Also, I was building all of my UIs using WebGL (babylon.js specifically), and stopped this practice as I had many issues with maintenance of the UIs over time. Instead, I build all GUIs using native HTML5, CSS, and non-WebGL JavaScript, as again, I find far greater flexibility and far less problems as outside of rendering meshes, I can create GUI elements with greater functionality which natively run on every device, OS, and browser. Whereas using WebGL, I was constantly battling all three of these elements and would quite often find my GUIs wouldwork in one version of BJS on most every device, yet stop functioning on some devices, OS, and browsers upon the next release of BJS, and/or browser updates - as there are still so many variables in the functionality of WebGL for devices and browsers - as WebGL is still a young standard comparatively.

As is obvious by reading my posts, I love babylon.js. However, I have lost many hours trying to make BJS the one framework to do EVERYTHING; and this has cost me allot of time and resources as well as limiting my ability to create tools and styles which are often quite simple to create in HTML, CSS, and JavaScript. I've mentioned this before, and am posting again, as I find that the current mindset appears to be to make babylon.js do everything in building content, games, and rich user experiences - excluding most of the basic tools which already exist and do many of these functions better. So I just wanted to point out that I personally am able to develop rich content and applications much faster when working with WebGL as an element among many others in developing on the web. Whereas for over one year, I took the path of developing most everything strictly within WebGL, and excluding many of the proven tools which are far more compatible acros multiple devices and browsers, and require far less maintenance in the long run - and often the short run as well.

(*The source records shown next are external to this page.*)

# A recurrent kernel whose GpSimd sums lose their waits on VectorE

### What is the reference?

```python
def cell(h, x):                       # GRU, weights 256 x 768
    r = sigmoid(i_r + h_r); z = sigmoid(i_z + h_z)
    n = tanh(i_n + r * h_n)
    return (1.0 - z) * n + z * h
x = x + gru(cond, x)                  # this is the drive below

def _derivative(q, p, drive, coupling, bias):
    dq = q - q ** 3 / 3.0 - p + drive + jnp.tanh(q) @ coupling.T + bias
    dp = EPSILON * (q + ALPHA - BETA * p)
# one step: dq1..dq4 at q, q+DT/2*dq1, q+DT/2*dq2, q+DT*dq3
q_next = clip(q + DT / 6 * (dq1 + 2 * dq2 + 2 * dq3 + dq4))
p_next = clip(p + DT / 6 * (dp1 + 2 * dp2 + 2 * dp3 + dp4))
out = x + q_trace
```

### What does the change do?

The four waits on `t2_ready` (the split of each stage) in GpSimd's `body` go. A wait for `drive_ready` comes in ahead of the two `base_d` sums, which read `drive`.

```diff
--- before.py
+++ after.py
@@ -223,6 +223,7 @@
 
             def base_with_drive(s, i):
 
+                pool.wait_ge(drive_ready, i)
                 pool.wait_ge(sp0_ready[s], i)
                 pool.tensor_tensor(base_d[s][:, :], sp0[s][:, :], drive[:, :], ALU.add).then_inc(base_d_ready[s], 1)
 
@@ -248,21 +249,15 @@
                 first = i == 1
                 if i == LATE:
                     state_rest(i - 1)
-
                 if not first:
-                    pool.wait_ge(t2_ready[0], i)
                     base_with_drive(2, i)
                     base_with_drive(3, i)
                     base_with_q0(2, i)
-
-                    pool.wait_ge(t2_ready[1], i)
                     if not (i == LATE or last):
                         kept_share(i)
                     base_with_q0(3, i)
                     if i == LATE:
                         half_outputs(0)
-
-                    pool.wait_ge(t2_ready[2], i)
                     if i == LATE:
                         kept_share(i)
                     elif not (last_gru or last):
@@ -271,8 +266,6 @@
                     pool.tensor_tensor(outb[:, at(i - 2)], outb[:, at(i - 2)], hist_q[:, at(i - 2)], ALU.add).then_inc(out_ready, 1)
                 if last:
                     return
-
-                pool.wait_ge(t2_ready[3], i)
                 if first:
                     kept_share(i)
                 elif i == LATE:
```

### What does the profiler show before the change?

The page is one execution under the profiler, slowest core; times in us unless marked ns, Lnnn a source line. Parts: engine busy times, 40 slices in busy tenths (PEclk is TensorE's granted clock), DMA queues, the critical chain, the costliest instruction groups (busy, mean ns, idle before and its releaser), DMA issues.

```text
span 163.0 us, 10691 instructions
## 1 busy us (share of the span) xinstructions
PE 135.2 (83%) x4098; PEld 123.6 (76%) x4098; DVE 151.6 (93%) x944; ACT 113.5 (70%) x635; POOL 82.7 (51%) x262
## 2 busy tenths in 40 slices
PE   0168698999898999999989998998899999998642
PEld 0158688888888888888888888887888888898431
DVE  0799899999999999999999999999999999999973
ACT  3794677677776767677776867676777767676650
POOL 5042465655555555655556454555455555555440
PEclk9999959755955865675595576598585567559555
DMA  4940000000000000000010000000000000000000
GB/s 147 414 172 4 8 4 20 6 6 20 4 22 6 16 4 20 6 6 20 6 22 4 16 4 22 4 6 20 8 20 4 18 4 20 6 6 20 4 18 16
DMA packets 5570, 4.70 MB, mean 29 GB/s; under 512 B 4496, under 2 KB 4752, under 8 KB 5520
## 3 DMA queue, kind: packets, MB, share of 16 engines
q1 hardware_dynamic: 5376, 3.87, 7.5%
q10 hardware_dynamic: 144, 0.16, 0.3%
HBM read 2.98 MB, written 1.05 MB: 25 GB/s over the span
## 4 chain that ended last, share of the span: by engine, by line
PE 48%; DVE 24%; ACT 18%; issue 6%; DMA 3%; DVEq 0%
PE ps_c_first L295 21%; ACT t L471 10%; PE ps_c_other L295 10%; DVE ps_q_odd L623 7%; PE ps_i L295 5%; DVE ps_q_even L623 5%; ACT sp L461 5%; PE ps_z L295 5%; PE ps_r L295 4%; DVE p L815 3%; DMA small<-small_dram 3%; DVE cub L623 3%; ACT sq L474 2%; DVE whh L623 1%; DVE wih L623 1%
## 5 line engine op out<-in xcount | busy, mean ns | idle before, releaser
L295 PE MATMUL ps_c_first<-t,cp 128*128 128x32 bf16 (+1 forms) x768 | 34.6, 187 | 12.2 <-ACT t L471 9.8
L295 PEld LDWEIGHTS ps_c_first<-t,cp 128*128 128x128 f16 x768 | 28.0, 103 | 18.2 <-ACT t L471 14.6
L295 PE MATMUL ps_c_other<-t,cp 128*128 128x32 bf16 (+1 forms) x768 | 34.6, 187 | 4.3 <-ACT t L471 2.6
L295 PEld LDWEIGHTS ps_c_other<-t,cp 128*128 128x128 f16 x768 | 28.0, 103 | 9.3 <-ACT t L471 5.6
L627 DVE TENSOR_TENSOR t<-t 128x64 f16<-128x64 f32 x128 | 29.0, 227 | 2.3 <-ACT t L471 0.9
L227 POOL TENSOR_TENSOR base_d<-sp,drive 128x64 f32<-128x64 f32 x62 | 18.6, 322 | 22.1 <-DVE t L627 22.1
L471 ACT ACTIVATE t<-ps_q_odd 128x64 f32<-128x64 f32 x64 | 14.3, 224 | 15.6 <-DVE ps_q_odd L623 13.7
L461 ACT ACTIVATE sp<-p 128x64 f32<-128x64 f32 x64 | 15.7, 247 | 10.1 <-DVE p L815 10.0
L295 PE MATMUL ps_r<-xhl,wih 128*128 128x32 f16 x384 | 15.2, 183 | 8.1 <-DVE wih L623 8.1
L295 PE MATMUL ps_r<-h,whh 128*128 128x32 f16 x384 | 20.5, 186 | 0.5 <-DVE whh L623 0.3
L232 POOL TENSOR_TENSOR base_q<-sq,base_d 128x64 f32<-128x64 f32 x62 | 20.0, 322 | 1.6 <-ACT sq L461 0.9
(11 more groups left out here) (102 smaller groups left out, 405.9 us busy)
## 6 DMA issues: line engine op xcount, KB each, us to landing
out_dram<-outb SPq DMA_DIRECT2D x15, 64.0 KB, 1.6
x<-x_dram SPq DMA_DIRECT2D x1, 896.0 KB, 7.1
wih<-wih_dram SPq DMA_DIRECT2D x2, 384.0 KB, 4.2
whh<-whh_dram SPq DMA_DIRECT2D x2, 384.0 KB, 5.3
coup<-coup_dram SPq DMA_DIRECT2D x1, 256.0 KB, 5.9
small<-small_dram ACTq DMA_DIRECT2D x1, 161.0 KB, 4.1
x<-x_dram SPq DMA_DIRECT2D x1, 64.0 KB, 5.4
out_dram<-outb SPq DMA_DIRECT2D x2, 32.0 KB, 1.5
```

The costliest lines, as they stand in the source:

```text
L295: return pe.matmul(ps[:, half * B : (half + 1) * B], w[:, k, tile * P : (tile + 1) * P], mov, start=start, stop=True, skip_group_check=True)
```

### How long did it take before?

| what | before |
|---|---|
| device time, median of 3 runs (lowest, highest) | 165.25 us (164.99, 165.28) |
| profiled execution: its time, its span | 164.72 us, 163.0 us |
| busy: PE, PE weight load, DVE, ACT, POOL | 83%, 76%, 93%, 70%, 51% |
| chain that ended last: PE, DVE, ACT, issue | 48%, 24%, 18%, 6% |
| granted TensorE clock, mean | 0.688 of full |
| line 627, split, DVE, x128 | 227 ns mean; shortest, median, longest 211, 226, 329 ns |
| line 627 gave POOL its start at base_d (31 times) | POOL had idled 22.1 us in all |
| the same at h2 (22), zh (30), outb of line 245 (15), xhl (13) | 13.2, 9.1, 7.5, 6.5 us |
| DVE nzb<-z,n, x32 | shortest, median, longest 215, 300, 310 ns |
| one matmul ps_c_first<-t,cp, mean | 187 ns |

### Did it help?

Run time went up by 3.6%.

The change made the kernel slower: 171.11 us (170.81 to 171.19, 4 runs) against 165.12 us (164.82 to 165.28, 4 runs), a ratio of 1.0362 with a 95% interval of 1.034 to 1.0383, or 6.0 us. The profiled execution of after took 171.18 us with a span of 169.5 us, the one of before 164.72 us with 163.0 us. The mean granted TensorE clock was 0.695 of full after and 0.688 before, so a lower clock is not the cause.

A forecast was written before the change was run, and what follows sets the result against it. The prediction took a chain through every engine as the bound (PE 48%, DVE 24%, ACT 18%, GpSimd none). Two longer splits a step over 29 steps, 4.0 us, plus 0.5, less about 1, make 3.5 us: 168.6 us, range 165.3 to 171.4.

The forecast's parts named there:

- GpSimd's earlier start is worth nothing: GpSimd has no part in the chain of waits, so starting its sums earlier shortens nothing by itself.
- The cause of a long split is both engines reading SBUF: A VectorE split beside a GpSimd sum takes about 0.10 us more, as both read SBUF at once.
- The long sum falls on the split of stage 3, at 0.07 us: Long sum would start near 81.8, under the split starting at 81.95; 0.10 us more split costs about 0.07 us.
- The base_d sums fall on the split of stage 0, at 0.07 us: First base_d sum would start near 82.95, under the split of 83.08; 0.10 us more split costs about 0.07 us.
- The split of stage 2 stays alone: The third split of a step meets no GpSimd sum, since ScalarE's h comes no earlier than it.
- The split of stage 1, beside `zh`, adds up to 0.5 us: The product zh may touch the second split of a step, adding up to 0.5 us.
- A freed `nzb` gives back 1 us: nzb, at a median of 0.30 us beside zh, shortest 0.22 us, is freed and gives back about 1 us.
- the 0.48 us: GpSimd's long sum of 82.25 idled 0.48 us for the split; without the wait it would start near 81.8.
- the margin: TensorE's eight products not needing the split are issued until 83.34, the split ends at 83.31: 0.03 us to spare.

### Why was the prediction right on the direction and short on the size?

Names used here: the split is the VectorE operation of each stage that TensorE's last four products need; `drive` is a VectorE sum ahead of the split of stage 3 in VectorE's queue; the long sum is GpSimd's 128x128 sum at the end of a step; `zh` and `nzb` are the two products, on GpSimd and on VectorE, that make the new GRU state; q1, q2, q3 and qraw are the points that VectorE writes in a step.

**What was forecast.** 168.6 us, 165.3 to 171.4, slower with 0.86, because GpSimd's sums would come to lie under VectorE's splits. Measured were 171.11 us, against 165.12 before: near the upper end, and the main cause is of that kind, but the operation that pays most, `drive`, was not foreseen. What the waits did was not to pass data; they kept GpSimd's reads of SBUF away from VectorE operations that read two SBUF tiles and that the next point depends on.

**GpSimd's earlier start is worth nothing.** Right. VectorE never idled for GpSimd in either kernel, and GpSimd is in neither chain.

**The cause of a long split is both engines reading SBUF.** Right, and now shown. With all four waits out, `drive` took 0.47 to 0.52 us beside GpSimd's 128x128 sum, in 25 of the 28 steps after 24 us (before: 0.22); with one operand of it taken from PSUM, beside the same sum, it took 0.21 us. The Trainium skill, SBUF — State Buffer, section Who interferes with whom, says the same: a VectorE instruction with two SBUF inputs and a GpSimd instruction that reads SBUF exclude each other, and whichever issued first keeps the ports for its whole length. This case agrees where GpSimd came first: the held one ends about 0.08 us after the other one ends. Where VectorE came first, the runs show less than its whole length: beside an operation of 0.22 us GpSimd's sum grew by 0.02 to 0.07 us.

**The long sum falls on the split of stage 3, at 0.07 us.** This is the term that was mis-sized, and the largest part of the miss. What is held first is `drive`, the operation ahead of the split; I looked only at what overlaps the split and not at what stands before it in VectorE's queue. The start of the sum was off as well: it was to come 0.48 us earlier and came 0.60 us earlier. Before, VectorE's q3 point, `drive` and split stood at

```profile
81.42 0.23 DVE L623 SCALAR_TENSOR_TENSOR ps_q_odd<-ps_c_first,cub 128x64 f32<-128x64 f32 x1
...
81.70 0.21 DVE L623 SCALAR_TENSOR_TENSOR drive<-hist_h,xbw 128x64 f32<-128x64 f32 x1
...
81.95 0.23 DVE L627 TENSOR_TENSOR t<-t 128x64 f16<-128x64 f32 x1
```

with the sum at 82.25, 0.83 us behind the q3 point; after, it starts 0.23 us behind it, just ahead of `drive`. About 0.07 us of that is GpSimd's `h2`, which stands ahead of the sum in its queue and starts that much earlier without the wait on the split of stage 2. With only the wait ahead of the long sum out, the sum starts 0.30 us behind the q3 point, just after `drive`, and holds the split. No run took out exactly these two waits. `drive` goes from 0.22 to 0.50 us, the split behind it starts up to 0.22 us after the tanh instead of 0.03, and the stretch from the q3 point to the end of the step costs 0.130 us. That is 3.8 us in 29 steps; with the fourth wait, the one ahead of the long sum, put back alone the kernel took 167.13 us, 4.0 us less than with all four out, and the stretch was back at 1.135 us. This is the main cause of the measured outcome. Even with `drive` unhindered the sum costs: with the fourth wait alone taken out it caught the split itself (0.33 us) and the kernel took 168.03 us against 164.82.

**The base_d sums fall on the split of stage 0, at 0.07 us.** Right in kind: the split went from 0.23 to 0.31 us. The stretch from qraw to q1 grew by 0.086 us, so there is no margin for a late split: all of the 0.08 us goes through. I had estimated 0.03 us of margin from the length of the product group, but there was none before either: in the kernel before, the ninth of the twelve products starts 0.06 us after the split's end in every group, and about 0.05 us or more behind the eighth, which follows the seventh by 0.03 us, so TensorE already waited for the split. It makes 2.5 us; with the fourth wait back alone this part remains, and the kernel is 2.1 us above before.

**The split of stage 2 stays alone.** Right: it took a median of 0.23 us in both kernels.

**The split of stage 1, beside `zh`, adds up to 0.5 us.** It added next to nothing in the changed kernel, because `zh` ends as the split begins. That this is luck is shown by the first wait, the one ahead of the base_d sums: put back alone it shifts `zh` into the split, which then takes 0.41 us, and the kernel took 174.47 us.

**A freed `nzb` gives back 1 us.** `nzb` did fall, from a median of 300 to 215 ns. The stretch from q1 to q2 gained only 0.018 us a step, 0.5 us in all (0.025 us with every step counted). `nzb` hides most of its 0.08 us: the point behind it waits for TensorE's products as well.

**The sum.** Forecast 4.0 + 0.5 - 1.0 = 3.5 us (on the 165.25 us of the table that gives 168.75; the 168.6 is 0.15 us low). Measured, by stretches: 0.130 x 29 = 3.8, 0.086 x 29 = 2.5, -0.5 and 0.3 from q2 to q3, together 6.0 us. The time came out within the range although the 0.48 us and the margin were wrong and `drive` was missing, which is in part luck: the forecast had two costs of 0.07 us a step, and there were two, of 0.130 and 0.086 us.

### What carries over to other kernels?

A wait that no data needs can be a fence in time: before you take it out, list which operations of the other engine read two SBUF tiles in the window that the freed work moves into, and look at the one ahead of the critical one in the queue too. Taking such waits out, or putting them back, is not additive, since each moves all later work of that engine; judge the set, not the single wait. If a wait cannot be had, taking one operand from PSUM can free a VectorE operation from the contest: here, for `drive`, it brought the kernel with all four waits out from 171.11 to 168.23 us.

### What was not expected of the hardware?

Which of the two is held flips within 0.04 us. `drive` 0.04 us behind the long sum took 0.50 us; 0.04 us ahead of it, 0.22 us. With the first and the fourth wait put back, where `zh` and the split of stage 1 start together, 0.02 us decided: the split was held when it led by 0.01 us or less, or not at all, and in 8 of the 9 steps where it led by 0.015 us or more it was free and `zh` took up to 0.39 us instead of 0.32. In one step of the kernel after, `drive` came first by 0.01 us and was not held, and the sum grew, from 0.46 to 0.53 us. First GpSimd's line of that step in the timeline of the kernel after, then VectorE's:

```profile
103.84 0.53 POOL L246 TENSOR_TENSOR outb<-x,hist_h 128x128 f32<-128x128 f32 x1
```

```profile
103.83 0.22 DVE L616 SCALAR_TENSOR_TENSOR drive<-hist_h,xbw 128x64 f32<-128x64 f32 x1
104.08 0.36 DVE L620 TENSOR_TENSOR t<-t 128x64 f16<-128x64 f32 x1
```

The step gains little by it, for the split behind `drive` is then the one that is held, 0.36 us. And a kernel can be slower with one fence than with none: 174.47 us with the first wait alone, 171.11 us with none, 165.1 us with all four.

Please don't get me wrong, as I'm a true believer in WebGL and specifically babylon.js. However, I find that many of the questions on this forum and questions I used to ask could be solved far easier by working outside of WebGL, and using WebGL for what it is best for - in rendering meshes and animation, and shading rich environments and objects which rival many of the best OpenGL games on the market these days. This is simply my personal observance and experience, and I'm far less of a fan of building GUIs using WebGL these days than I used to be. For me, it's all about keeping my options open. And FYI - I'm not suggesting that you are not considering all options and simply exploring WebGL GUI elements. Your post simply provided me the opportunity to make this point. And by the way - nice work on the GUI elements.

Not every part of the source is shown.